All these commitments are consistent with his history. His family was active in the anti-nuclear
movement. As a student, Nelson joined the famous 1963 Washington, D.C., march where Martin Luther
King gave his “I Have a Dream” speech. Later he worked as an assistant teacher in Harlem in New York for
a year. He was active in the anti-war movement in the 1960s and served as a draft counselor during the
Vietnam War. As a scholar, one of his main interests is in preserving the cultural heritage of the American
Left. He discovered and published Edwin Rolfe’s anti-McCarthy poems and co-edited Madrid 1937, a
massive collection of letters written home by American volunteers in the Spanish Civil War. He edited the
first comprehensive anthology of modern American poetry for Oxford University press, at the same time
addressing contemporary topics like political correctness, hate speech regulations, sexual harassment,
academic unionization, and the financial crisis in higher education.
“Nelson has always been a doer and a risk-taker.” So wrote a reviewer for The Nation in 1997. He
was thinking of a career that has encompassed a major project to redefine Marxism and a continuing
effort to open up and democratize the canon of American poetry. Few commentators are neutral about
Nelson’s impact on higher education. Hailed as a “samurai professor” defending academia’s most
exploited employees, he has also been attacked by conservatives as “a proud betrayer of his discipline.”
Furious at an NEH project funded before he came on board, William Bennett dismissed him as “trendy,”
but reviewers later labeled the project “epoch-making.”

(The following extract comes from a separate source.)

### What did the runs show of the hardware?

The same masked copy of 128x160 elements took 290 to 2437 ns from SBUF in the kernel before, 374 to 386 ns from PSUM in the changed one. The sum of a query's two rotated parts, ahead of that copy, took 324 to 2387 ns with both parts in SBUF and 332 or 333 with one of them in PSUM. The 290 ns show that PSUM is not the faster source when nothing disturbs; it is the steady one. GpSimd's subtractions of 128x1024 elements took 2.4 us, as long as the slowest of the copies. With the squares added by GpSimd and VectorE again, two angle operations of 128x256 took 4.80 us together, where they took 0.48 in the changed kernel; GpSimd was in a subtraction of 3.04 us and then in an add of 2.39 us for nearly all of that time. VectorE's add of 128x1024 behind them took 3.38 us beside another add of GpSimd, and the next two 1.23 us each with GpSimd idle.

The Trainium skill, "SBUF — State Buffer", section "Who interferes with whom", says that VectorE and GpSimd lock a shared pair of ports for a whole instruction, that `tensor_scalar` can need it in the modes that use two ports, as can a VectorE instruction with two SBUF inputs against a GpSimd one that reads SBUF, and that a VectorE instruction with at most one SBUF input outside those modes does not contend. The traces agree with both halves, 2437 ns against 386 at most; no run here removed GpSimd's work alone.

His more than 30 authored or edited books include The Incarnate Word: Literature as Verbal
Space (1973), Our Last First Poets: Vision and History in Contemporary American Poetry (1981), Marxism
and the Interpretation of Culture (1987), Cultural Studies (1992), Higher Education Under Fire: Politics,
Economics, and the Crisis of the Humanities (1994), Will Work for Food: Academic Labor in Crisis (1997),
Academic Keywords: A Devil’s Dictionary for Higher Education (1999), Revolutionary Memory: Recovering
the Poetry of the American Left (2001), Office Hours : Activism and Change in the Academy (2004), No
University is an Island: Saving Academic Freedom (2010), Anthology of Modern and Contemporary
American Poetry (2014), The Case Against Academic Boycotts of Israel (2015), and Dreams Deferred: A
Concise Guide to the Israeli-Palestinian Conflict and the Movement to Boycott Israel (2016). He is the
author of over 300 essays, including a number published in Academe, The Chronicle of Higher Education,
and Inside Higher Education.His op eds have appeared in The New York Times, The Washington Post, The
Wall Street Journal, The Jerusalem Post, and elsewhere. He has been interviewed on both US and Israeli
television.

Cary is married to Paula A. Treichler, a University of Illinois faculty member whose books include
How to Have Theory in an Epidemic: Cultural Chronicles of AIDS (1999).

Cary Nelson took office as the 49th president of the American Association of University Professors
in June 2006, was reelected in 2008, and again in 2010. Both in those years and since he has been active
in opposing all academic boycotts. He has also written widely in support of a two-state solution to the
Israeli-Palestinian conflict and in opposition to the BDS movement.

A book about Cary Nelson's work and career, with essays by twenty contributors--Cary Nelson
and the Struggle for the University: Poetry, Politics, and the Profession, edited by Michael Rothberg and
Peter Garrett--was published by SUNY Press in 2009.